Deux phases d'injection de CO2 à plus de 400 m de profondeur
En 2014, l’Islande a généré 28,9% de son électricité grâce à la géothermie(3), en complément de l’hydroélectricité. Cette exploitation de la chaleur terrestre « renouvelable » n'est pas tout à fait « décarbonée » puisqu'elle s'accompagne de remontées de gaz volcaniques comme le dioxyde de carbone (CO2) et le sulfure d’hydrogène (H2S).
Le projet pilote baptisé « CarbFix », réunissant des chercheurs islandais et américains, a débuté en 2007 sur le site de la centrale géothermique de Hellisheidi, la plus importante d'Islande (avec 303 MW de puissance électrique), afin de tester une nouvelle technique de stockage du CO2 en profondeur(4).
Ce projet a consisté en 2 phases d’injection de CO2 dans le sous-sol volcanique : l’une entre janvier et mars 2012 portant sur 175 tonnes de CO2 « pur » et une autre entre juin et août 2012 portant sur 73 tonnes d’un mélange de CO2 et de sulfure d’hydrogène(5). Les scientifiques du projet ont dissous ces gaz pour les réinjecter dans le basalte volcanique poreux du sous-sol, au sein de formations recouvertes par des hyaloclastites, roches volcaniques à faible perméabilité, comprises entre 400 m et 800 m de profondeur.
Le dioxyde de carbone transformé « en pierre »
Au contact de l’eau et de basalte riche en calcium, en fer et en magnésium(6), le CO2 subit une réaction chimique et se minéralise par carbonatation. Il prend alors la forme de minéraux crayeux qui sont considérés comme « stables » par les chercheurs, ce qui permet d'éviter selon ces derniers les risques de fuite du CO2 par les fractures des formations où il est stocké.

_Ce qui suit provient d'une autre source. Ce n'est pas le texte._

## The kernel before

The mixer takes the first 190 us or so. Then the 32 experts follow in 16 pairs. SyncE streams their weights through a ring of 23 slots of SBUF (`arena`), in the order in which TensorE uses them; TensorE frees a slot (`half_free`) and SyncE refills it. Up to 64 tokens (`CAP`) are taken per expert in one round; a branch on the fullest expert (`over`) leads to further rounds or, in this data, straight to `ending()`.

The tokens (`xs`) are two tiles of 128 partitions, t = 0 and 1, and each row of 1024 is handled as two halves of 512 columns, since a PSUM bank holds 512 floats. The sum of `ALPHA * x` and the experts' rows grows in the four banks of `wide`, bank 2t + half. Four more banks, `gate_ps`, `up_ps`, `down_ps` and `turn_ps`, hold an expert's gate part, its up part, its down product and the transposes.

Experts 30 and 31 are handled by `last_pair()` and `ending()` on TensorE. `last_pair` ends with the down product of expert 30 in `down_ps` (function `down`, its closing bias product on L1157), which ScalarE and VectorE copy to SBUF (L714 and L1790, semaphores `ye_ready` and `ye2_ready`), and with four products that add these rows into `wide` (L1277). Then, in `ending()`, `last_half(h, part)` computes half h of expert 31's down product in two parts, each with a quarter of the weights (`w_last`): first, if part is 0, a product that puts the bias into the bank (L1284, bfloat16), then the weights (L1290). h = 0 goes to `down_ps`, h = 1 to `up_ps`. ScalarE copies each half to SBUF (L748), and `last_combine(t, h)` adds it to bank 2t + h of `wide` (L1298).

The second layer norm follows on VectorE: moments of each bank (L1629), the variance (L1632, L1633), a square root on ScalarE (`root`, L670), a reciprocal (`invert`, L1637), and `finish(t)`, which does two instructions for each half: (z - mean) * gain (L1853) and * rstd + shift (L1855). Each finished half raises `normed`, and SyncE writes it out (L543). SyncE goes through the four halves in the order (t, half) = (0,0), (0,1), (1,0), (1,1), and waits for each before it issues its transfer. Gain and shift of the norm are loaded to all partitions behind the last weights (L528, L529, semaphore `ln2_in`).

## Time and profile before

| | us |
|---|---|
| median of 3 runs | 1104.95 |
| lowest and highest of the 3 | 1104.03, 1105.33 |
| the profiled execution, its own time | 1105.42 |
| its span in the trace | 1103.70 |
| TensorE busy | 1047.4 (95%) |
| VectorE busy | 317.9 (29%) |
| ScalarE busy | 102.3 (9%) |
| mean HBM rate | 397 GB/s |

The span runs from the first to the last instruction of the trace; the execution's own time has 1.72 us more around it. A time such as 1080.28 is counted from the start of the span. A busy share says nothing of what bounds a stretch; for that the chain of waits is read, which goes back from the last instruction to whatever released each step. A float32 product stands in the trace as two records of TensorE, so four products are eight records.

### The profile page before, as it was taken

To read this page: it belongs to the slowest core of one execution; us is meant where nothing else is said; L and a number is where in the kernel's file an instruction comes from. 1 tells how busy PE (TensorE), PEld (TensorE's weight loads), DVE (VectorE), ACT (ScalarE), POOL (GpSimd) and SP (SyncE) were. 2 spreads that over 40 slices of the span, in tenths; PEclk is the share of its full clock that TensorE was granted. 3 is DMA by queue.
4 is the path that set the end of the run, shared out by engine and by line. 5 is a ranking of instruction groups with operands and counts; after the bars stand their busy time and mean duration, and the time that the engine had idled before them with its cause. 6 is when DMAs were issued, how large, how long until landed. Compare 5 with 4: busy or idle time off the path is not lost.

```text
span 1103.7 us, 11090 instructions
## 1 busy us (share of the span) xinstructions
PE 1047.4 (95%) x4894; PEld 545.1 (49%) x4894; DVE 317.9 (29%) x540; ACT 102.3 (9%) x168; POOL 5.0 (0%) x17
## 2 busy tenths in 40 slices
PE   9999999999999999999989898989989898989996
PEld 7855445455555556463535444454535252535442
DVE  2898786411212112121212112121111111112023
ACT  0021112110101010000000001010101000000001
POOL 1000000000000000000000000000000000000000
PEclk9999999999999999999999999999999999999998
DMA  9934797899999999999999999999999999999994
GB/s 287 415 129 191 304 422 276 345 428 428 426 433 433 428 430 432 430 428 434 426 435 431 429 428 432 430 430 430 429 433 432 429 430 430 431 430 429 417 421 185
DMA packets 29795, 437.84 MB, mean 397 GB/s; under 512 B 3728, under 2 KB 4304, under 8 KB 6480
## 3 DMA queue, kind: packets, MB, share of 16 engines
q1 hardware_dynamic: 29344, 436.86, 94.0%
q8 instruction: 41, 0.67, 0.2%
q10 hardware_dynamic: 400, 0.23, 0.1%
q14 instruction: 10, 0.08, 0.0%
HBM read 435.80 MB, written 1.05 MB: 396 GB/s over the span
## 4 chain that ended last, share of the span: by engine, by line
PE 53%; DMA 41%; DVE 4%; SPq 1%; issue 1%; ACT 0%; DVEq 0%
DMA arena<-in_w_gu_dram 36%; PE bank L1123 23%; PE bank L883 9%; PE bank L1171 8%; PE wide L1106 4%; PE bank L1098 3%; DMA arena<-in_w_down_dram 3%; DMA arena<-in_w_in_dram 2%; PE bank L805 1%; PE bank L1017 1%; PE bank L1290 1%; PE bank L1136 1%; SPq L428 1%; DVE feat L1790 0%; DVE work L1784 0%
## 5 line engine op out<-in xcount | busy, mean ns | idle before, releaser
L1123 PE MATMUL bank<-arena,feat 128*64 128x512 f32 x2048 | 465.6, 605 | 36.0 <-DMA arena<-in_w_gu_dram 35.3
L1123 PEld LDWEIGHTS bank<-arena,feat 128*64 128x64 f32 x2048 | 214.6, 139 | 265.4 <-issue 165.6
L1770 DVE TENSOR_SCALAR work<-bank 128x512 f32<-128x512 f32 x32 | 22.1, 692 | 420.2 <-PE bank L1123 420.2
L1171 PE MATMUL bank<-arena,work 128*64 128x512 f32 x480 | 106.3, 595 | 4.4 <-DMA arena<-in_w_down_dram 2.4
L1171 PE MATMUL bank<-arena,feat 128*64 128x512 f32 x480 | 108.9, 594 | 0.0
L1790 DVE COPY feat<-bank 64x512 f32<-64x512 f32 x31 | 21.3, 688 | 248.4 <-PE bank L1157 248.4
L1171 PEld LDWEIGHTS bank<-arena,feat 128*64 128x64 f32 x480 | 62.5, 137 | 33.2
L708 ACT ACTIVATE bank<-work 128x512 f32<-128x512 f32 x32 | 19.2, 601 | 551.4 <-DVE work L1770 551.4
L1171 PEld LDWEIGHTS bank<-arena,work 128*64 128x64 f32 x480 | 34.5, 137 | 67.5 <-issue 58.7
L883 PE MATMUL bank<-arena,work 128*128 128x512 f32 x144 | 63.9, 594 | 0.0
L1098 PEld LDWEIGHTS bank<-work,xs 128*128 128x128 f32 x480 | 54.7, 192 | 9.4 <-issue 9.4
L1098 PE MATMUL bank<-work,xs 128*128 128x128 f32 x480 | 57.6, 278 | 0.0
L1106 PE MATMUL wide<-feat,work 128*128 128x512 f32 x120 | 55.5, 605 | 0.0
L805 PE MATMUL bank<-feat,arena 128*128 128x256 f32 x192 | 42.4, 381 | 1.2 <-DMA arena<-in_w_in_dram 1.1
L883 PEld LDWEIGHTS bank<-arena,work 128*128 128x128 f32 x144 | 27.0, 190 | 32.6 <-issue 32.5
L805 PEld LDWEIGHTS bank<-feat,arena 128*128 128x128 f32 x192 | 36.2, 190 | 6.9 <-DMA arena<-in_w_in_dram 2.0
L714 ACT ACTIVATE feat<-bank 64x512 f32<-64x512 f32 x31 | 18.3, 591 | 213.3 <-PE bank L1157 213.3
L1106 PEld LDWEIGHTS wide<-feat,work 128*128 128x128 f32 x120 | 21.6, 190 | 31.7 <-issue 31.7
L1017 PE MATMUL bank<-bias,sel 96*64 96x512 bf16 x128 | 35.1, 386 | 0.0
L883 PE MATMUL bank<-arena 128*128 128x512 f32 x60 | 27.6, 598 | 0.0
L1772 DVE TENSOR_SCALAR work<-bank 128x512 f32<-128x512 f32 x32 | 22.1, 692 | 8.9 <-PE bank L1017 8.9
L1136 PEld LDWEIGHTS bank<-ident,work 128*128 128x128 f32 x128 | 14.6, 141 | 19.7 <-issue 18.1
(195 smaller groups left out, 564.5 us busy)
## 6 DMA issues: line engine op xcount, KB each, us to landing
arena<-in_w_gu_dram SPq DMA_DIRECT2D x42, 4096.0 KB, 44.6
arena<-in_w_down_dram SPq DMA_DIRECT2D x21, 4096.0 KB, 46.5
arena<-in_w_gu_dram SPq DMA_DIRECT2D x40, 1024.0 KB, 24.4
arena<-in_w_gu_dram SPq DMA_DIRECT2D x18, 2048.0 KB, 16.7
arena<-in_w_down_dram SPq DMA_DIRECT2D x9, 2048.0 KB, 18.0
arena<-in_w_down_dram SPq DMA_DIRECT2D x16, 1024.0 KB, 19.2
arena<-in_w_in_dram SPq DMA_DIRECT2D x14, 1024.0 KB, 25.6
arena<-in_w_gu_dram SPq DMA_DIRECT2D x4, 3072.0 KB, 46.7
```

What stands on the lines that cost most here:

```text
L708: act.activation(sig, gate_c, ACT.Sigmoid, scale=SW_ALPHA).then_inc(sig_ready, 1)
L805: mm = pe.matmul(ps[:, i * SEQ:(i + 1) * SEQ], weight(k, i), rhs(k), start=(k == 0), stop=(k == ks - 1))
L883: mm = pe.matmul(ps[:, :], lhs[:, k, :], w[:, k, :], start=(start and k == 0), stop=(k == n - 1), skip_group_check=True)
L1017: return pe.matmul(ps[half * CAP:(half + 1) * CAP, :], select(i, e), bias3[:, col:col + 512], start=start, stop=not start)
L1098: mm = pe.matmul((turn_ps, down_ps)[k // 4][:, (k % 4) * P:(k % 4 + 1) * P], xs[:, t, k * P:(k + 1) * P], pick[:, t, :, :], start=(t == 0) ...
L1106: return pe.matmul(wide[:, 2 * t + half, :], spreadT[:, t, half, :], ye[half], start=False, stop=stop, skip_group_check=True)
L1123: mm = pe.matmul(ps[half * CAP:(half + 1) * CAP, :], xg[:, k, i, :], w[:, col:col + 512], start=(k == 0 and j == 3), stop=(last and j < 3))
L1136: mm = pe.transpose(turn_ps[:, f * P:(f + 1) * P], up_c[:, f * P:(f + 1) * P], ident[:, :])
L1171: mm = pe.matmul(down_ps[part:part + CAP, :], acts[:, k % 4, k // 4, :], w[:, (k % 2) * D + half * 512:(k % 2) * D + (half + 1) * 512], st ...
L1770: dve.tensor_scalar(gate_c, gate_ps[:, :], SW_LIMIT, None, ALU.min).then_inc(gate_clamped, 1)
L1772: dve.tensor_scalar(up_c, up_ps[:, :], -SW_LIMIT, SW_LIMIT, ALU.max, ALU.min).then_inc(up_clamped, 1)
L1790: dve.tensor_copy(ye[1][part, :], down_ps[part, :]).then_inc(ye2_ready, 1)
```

Cette réaction chimique était déjà connue mais sa durée était estimée dans des précédentes études en centaines, voire en milliers d’années. Or l’expérience de Hellisheidi a démontré que 80% du CO2 s’était solidifié au contact du basalte en 1 an et plus de 95% en moins de 2 ans, dans des conditions de température comprises entre 20°C et 50°C.
Les scientifiques du projet estiment ainsi que d’importantes quantités de CO2 pourraient être stockées rapidement et sans risque avec ce procédé. Ils envisagent notamment que ce dernier soit utilisé pour stocker le dioxyde de carbone émis par des centrales à charbon situées dans certaines zones basaltiques (par exemple sur la côte pacifique du nord-ouest des États-Unis).
Un nouvel élan pour le stockage du CO2 ?
Selon le GIEC, l’objectif central de la COP21, à savoir contenir le réchauffement climatique en deçà de 2°C d’ici à la fin du XXIe siècle(7), ne pourra probablement pas être atteint sans un développement à grande échelle des dispositifs de capture et de stockage du CO2. Or, on compte seulement une quinzaine de projets de « CCS » à l’heure actuelle.
Le coût de ces systèmes et l’identification des sites de stockage (jusqu’ici principalement des aquifères salins profonds et des anciens gisements de pétrole et de gaz) ont jusqu’ici limité le développement du stockage de CO2. La technique de minéralisation testée en Islande présente l’intérêt d’impliquer une roche très répandue : le basalte tapisse le fond des océans et constitue près de 10% de la surface continentale. Reste toutefois à préciser les types de basalte adaptés à cette technique.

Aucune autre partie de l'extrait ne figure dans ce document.